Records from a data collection
━━━━━━━━━━━━━━━━━━━━━━━━━━━━━━

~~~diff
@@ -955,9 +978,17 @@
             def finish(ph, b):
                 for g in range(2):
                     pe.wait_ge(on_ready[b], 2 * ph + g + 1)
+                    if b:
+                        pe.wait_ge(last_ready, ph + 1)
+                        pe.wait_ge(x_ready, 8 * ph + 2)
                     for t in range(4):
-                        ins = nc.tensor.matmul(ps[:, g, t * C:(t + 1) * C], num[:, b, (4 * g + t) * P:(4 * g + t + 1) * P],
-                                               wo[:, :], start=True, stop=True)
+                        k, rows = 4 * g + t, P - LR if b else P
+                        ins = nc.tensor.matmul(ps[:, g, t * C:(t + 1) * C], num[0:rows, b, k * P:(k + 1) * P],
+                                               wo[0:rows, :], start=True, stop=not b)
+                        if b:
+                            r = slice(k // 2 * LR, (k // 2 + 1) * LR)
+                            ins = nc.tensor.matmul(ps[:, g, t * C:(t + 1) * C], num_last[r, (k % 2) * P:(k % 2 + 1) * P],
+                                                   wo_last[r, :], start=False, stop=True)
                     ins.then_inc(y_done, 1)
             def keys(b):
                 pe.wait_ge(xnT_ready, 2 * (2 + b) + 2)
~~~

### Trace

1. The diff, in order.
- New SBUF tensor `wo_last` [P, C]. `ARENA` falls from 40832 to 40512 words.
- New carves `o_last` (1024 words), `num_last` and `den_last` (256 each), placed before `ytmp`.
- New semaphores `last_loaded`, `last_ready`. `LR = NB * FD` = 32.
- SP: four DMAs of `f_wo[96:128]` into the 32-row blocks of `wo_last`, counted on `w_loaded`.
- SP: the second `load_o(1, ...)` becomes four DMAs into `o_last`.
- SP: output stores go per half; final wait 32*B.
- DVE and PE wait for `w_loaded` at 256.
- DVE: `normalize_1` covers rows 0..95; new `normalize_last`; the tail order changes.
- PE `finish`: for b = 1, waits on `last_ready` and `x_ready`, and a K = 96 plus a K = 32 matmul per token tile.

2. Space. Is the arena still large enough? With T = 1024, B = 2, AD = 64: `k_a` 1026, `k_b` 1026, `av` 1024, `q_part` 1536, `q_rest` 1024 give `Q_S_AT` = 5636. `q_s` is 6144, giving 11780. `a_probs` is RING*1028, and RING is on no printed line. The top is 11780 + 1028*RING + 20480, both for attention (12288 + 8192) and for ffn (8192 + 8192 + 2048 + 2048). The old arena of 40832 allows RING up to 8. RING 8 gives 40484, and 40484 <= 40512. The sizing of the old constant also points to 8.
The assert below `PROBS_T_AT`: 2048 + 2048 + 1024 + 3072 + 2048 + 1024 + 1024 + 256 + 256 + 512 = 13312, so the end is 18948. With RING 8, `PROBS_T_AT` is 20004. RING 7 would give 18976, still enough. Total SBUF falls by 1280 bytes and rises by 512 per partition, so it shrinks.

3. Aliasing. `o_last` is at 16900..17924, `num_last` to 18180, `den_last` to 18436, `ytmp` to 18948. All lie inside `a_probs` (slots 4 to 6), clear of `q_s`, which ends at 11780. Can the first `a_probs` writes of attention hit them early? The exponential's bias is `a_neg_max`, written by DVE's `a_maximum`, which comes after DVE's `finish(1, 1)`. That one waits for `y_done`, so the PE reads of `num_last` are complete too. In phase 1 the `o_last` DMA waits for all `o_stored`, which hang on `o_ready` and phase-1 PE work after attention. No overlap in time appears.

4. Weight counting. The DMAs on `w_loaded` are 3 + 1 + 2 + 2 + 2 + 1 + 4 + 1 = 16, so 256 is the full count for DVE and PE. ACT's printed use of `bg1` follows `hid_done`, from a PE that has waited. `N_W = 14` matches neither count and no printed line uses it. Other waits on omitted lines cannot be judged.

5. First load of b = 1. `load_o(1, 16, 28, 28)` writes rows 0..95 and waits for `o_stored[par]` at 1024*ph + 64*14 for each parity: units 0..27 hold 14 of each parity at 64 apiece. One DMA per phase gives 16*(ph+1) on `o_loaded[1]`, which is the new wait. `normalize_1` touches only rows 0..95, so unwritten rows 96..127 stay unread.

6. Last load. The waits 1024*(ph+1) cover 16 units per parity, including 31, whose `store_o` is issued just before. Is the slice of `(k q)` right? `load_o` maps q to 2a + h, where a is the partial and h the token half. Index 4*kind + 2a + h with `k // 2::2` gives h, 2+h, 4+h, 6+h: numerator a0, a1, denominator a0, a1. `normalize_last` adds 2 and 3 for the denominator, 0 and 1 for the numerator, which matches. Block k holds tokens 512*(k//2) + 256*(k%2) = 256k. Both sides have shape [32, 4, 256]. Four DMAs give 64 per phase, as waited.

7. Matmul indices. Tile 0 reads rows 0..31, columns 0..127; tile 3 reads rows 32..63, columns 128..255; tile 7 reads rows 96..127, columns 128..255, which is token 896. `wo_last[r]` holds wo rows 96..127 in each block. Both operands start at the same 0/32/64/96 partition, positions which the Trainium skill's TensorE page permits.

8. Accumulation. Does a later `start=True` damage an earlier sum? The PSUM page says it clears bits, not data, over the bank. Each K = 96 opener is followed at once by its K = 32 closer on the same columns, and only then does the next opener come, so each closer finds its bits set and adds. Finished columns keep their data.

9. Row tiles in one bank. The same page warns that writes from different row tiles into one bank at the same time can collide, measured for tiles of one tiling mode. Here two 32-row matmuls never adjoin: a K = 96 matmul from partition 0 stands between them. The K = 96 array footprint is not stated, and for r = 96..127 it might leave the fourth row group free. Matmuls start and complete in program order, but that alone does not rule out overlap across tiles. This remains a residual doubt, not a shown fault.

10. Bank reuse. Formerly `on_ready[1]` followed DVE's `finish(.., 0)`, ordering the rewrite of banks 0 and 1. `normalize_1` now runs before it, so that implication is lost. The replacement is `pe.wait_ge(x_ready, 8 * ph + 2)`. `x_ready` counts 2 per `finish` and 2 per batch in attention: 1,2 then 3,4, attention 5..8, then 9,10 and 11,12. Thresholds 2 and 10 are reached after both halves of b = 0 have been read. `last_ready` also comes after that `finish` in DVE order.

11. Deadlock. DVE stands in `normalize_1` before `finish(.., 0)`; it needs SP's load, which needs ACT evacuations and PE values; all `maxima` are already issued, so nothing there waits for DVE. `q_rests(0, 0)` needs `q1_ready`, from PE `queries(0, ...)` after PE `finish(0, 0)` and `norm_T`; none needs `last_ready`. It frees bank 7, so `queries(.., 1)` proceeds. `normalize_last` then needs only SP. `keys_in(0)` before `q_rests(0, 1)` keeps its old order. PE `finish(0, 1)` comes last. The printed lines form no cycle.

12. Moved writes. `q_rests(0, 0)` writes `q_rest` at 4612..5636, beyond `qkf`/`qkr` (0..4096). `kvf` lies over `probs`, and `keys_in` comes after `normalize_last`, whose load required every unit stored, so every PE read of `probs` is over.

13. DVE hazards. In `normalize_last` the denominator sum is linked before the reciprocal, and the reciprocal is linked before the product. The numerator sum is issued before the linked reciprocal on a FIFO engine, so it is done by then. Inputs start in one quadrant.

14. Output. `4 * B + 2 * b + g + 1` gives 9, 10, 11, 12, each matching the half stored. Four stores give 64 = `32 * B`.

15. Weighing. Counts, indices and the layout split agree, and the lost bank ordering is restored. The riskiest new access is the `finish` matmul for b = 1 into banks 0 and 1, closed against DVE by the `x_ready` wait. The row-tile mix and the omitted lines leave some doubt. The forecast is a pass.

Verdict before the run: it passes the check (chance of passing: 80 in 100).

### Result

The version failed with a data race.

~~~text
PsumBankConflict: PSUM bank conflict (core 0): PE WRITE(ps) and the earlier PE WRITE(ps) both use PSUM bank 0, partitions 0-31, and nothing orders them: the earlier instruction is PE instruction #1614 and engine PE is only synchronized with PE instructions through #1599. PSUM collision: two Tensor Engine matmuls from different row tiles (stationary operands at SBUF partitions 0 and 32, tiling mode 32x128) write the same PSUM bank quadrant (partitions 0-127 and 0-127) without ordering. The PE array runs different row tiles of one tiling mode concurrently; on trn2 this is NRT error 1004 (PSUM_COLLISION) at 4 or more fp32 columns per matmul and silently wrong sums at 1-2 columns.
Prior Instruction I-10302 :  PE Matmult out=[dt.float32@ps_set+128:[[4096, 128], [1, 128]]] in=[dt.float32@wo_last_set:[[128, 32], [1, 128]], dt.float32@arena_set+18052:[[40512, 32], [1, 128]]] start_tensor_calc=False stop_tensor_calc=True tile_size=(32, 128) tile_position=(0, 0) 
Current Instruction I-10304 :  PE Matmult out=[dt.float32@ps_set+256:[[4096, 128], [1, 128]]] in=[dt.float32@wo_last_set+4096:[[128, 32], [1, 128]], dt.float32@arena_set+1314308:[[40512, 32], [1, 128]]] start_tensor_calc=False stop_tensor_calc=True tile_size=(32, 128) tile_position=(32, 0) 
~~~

━━━━━━━━━━━━━━━━━━━━━━━━━━━━━━

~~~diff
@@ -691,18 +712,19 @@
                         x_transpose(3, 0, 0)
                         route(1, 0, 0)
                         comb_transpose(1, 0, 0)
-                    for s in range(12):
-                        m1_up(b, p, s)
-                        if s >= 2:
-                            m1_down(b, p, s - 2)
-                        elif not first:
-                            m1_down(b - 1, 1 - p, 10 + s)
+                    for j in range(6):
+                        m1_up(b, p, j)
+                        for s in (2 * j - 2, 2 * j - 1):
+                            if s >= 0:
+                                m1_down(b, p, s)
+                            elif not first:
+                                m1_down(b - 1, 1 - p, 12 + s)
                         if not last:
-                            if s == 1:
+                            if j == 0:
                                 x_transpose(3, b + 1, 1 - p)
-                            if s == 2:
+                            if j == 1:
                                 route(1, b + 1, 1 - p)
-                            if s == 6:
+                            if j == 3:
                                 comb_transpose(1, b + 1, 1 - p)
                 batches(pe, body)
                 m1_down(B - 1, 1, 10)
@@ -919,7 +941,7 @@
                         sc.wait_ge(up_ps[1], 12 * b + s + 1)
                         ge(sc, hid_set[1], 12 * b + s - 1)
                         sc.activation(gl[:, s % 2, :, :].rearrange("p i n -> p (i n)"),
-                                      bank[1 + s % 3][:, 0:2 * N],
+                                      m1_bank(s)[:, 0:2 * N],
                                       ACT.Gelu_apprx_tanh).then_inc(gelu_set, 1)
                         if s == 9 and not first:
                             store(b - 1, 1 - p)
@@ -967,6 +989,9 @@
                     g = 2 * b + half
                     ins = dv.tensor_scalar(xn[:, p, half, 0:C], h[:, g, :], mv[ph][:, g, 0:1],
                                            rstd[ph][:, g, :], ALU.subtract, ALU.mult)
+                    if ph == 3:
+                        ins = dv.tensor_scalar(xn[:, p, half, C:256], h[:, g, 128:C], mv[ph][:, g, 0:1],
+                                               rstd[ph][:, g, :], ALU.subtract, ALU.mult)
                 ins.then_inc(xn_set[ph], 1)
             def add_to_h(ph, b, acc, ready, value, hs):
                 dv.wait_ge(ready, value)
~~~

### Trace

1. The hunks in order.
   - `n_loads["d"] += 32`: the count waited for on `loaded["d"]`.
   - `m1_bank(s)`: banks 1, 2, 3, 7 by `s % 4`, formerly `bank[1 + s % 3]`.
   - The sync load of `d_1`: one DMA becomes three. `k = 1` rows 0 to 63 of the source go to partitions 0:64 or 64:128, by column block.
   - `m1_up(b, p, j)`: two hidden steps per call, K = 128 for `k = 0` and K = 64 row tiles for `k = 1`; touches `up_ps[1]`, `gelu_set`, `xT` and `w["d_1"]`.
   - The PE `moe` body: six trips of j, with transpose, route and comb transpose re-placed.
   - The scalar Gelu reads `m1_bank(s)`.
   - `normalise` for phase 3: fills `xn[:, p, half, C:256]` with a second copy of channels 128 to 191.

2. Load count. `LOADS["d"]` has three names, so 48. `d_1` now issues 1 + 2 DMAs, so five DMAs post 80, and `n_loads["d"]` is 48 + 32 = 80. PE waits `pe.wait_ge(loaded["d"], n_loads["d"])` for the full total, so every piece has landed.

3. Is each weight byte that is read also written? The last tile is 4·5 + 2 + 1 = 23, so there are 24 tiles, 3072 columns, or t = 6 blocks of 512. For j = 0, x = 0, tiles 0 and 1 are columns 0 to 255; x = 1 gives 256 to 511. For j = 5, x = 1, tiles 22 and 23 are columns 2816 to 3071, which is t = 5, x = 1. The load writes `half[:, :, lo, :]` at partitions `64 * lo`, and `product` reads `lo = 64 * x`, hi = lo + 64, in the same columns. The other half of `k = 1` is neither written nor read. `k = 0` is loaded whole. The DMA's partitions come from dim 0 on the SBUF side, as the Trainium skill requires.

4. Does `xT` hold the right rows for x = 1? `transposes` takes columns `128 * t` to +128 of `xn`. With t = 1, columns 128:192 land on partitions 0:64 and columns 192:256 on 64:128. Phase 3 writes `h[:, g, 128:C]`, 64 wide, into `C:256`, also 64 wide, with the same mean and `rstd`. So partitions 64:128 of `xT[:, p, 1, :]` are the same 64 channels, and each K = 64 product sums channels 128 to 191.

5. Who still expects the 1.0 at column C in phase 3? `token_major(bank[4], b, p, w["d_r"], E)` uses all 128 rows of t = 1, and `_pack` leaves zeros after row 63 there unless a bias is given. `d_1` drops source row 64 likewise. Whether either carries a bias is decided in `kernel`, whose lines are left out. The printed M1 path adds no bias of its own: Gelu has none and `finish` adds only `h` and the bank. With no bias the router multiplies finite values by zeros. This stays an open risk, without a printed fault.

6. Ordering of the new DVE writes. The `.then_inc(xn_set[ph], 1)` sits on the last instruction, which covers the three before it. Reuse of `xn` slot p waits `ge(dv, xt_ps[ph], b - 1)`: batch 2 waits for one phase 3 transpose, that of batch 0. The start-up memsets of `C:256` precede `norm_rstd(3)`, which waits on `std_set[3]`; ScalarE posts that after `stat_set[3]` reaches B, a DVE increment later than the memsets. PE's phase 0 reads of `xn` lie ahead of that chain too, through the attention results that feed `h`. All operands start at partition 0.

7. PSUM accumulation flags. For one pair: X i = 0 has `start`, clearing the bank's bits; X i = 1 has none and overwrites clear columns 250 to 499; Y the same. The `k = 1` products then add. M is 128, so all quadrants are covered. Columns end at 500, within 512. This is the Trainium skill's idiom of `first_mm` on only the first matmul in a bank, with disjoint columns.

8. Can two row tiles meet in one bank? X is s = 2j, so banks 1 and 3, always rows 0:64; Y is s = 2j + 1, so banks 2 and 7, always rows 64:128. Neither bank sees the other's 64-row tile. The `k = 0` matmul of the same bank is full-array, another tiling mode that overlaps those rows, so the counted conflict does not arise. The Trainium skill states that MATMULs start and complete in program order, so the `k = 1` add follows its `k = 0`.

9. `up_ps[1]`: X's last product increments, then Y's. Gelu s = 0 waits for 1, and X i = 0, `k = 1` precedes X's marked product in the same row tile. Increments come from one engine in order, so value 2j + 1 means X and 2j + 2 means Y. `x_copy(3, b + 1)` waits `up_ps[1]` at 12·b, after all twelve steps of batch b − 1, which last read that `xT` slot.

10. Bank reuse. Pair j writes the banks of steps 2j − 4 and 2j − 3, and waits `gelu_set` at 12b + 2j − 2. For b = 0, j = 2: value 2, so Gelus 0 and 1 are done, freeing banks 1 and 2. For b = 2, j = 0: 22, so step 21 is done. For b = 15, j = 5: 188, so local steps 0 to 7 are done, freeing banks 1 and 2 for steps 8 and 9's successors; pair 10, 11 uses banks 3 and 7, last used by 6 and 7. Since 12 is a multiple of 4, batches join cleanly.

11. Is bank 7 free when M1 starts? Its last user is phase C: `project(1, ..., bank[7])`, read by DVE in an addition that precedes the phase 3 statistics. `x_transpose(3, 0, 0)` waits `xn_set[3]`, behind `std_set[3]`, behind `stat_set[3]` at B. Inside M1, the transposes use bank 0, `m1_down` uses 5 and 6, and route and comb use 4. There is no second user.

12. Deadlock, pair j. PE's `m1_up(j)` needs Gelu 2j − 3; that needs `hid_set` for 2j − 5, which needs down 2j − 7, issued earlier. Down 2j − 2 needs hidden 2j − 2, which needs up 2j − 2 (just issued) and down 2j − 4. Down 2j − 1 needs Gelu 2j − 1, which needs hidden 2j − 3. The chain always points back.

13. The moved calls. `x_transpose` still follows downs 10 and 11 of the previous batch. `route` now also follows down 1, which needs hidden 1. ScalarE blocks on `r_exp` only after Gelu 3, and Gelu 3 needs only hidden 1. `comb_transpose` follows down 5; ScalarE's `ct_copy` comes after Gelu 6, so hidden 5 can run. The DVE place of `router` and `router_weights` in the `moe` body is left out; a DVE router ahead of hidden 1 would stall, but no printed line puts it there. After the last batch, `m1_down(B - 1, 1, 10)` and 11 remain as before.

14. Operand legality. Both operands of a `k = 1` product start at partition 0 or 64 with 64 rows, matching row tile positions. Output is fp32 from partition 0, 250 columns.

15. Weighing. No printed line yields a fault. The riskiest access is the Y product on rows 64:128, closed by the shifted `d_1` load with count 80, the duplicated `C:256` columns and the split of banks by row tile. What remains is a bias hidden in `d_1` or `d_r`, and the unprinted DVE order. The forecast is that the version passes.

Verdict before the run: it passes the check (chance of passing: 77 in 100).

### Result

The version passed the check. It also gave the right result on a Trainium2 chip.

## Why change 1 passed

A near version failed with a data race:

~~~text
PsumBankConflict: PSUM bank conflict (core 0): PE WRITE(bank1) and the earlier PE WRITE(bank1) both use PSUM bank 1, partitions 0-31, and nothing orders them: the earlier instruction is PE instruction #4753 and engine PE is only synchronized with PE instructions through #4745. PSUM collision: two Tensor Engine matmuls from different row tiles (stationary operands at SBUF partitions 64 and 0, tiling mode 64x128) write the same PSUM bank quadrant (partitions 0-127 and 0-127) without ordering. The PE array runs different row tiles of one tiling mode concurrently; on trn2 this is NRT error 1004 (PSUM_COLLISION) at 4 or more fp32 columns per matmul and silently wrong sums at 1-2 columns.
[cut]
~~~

━━━━━━━━━━━━━━━━━━━━━━━━━━━━━━

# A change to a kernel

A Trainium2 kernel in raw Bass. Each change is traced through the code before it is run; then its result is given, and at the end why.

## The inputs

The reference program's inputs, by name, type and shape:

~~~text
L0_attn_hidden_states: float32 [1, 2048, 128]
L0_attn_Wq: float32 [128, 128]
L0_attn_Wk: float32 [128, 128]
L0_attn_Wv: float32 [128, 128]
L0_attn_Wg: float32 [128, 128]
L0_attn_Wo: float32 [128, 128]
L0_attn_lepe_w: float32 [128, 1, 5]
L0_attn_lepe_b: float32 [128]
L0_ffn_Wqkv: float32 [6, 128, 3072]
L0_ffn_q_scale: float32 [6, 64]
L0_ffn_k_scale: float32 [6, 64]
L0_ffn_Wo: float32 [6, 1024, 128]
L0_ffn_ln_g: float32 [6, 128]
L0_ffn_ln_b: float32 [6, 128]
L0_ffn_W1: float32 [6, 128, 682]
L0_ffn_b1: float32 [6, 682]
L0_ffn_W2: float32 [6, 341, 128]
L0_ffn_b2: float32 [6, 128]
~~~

━━━━━━━━━━━━━━━━━━━━━━━━━━━━━━

Exercise directions: Look above for the line with "7. Matmul indices."; retype exactly that line, every line after it up to the line with "9. Row tiles", and that line too, nothing else.

Answer for the task:
7. Matmul indices. Tile 0 reads rows 0..31, columns 0..127; tile 3 reads rows 32..63, columns 128..255; tile 7 reads rows 96..127, columns 128..255, which is token 896. `wo_last[r]` holds wo rows 96..127 in each block. Both operands start at the same 0/32/64/96 partition, positions which the Trainium skill's TensorE page permits.

8. Accumulation. Does a later `start=True` damage an earlier sum? The PSUM page says it clears bits, not data, over the bank. Each K = 96 opener is followed at once by its K = 32 closer on the same columns, and only then does the next opener come, so each closer finds its bits set and adds. Finished columns keep their data.

9. Row tiles in one bank. The same page warns that writes from different row tiles into one bank at the same time can collide, measured for tiles of one tiling mode. Here two 32-row matmuls never adjoin: a K = 96 matmul from partition 0 stands between them. The K = 96 array footprint is not stated, and for r = 96..127 it might leave the fourth row group free. Matmuls start and complete in program order, but that alone does not rule out overlap across tiles. This remains a residual doubt, not a shown fault.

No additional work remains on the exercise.